2.- Les clauses restrictives qui subordonnent la
cession à l’accomplissement de certaines formalités : Le bail peut prévoir l’obligation de consentir la
cession par acte authentique (contrat rédigé par un notaire), à peine
d’inopposabilité de la cession au bailleur. De même, la cession est inopposable
au bailleur si seules les parties ont signé l’acte devant le notaire sans que
ce dernier y appose lui-même sa signature. Le fait pour le preneur de procéder
à la cession par acte sous seing privé constitue une faute suffisamment grave
pour justifier la résiliation du bail.
Le bail peut également contenir une clause exigeant que l’acte de cession soit contresigné par un avocat, par exemple le conseil du bailleur. L’objectif est de conférer au contrat une plus grande sécurité juridique et de limiter les contentieux sur son interprétation. Le recours à un avocat est notamment recommandé à ceux qui souhaitent établir un bail sur mesure intégrant certaines spécificités non prévues par les formulaires pré-imprimés.

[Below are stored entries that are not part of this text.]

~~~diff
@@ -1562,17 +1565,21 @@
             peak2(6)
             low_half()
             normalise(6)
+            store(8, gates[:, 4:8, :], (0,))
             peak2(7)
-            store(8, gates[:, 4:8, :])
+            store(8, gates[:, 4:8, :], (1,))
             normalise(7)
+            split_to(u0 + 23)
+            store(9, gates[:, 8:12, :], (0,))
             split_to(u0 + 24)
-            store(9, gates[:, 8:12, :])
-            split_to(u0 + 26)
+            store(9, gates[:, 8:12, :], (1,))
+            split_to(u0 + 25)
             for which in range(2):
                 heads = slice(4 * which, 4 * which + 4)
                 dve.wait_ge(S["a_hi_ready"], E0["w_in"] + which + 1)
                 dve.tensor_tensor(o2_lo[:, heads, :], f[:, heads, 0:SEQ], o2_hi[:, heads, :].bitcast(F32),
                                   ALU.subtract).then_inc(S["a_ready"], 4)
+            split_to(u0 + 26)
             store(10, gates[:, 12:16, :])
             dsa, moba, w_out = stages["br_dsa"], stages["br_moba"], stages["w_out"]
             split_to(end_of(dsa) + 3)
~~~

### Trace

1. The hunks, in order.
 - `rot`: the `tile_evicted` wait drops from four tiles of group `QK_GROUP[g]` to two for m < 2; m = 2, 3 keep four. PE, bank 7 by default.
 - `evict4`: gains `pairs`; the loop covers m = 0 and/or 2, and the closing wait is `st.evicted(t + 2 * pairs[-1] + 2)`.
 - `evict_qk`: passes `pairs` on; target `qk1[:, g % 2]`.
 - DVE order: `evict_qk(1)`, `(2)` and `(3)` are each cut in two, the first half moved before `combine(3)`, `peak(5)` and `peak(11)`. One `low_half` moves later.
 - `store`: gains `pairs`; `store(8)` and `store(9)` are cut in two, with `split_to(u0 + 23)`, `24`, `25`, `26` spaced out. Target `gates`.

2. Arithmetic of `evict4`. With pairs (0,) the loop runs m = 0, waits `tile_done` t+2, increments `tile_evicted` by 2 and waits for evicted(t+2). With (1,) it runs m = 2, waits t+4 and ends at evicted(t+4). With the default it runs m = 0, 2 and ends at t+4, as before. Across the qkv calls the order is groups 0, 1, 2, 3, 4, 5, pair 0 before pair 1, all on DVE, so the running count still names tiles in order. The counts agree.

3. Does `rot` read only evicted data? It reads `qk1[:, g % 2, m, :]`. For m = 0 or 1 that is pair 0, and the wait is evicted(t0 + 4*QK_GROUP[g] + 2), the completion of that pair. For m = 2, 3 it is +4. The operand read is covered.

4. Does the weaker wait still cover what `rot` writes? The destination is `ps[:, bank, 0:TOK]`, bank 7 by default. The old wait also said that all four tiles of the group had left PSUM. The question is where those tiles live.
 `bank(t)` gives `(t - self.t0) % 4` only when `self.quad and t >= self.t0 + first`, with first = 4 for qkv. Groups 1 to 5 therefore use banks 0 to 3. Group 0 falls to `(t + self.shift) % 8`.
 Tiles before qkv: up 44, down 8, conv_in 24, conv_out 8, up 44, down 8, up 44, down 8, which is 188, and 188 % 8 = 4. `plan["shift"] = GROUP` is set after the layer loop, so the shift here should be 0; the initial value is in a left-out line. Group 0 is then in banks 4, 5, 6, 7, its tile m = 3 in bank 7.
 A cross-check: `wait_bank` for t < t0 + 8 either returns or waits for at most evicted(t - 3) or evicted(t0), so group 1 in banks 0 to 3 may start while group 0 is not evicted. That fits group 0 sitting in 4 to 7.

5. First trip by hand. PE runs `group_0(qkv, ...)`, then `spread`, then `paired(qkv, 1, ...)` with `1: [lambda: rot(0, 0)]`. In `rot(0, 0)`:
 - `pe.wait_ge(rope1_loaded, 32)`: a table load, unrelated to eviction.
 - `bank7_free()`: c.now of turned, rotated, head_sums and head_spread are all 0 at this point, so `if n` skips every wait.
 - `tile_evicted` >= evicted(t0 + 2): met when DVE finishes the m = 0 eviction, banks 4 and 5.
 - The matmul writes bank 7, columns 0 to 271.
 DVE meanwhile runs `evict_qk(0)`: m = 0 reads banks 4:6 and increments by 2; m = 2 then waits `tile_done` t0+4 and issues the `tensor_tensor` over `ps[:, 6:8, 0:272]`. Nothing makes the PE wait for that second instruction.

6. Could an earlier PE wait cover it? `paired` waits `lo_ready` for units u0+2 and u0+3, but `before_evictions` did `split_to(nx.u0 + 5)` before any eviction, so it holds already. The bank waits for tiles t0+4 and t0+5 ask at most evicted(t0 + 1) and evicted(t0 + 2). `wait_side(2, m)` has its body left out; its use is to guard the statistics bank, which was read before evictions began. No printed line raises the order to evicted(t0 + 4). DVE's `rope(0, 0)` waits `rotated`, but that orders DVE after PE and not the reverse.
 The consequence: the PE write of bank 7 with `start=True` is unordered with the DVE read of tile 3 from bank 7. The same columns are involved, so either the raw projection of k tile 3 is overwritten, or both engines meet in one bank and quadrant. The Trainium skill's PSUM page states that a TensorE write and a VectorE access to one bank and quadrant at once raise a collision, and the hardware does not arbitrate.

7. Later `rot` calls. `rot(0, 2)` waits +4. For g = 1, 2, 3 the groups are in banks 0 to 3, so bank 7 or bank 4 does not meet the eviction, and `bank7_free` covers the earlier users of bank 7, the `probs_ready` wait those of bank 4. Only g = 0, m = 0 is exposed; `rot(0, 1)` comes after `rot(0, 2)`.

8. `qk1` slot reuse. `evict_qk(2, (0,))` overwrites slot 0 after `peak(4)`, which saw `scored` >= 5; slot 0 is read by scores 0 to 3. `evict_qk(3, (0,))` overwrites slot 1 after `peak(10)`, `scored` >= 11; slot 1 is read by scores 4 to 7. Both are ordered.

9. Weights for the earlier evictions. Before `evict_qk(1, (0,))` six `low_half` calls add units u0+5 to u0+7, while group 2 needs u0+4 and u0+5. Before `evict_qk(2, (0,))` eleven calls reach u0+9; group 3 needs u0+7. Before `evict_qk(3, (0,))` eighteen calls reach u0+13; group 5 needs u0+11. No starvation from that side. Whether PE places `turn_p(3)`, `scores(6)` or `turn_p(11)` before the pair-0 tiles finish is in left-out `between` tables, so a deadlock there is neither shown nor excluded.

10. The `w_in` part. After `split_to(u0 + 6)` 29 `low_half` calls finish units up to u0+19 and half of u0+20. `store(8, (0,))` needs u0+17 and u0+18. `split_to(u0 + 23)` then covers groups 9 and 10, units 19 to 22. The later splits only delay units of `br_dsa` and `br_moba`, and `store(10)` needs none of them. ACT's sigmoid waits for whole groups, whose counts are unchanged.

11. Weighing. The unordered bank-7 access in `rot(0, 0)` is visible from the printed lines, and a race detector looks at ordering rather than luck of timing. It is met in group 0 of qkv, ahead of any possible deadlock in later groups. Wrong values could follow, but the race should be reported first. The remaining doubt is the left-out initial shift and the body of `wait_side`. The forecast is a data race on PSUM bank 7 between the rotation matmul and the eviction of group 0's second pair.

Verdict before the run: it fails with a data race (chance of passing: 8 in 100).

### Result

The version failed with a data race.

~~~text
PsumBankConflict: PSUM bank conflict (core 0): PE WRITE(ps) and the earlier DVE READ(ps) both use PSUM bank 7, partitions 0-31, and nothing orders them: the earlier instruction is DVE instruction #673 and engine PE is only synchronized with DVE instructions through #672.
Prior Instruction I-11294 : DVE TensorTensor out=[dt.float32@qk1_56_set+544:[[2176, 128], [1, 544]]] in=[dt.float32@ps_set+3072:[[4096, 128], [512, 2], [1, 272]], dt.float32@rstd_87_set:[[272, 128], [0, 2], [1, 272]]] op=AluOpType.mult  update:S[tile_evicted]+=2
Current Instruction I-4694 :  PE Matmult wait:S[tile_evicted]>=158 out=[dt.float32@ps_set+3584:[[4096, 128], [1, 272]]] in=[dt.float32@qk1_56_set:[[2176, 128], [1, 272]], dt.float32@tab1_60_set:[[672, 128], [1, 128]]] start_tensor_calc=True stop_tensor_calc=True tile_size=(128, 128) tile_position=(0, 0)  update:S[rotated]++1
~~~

3.- Les clauses restrictives qui instaurent un droit de préemption au profit du bailleur : Le bail commercial peut prévoir un droit de préemption au profit du bailleur en cas de vente du fonds de commerce. Cette clause restrictive est valable, de sorte que le preneur qui fait échec au droit de préemption du bailleur commet une faute grave justifiant la résiliation du bail.
4.- Les clauses restrictives qui imposent une garantie
solidaire du cédant en cas de cession du fonds de commerce : Le bail peut contenir une clause de garantie
solidaire prévoyant qu’en cas de non paiement du loyer ou des charges par le
nouveau locataire (cessionnaire), le bailleur pourra poursuivre en justice ce
dernier en garantie des loyers ou charges impayés.
III.- Le droit de préemption des communes
Les communes
disposent d’un droit de préemption leur permettant d’être prioritaires pour
acquérir des fonds de commerce en vente, afin de les acquérir et les rétrocéder
à des commerçants exerçant des activités autres que celles déjà existantes sur
le territoire de la commune, au nom de la diversité commerciale (art. L. 214-1
du Code de l’urbanisme).
Le locataire qui
souhaite vendre son fonds de commerce doit alors, à peine de nullité, déclarer
son projet de vente à la mairie de la commune où se situe le fonds de commerce
(déclaration d’intention d’aliéner – DIA – formulaire Cerfa 13644*01).
Toute cession
réalisée en violation du droit de préemption de la commune est nulle. Le maire
peut alors intenter une action en nullité devant le tribunal de grande instance
dans un délai de cinq ans à compter de la cession.
La commune dispose
d’un délai de deux mois à compter de la réception de la DIA pour notifier au
vendeur sa décision : renonciation à préempter, acquisition aux prix et
conditions indiqués dans la déclaration, offre d’acquérir aux prix et
conditions fixés par le tribunal. Le silence de la commune gardé pendant deux
mois vaut renonciation à l’exercice du droit de préemption. Le locataire peut
alors céder son bail aux prix et conditions figurant dans sa déclaration.
La commune qui a préempté doit rétrocéder le bail à une entreprise dans le délai de deux ans à compter de la prise d’effet de la vente. Bien entendu, la rétrocession est subordonnée à l’accord préalable du bailleur. Si ce dernier entend s’opposer au projet de rétrocession, il devra saisir le juge des référés pour faire valider son opposition à la rétrocession. Son silence gardé pendant deux mois vaut acceptation de la rétrocession.
IV.- Les effets de la cession
En cas de cession,
il s’opère un simple changement de locataire. L’acquéreur (cessionnaire)
devient alors titulaire du bail à la place de l’ancien locataire (cédant), avec
tous les droits et obligations qui en découlent.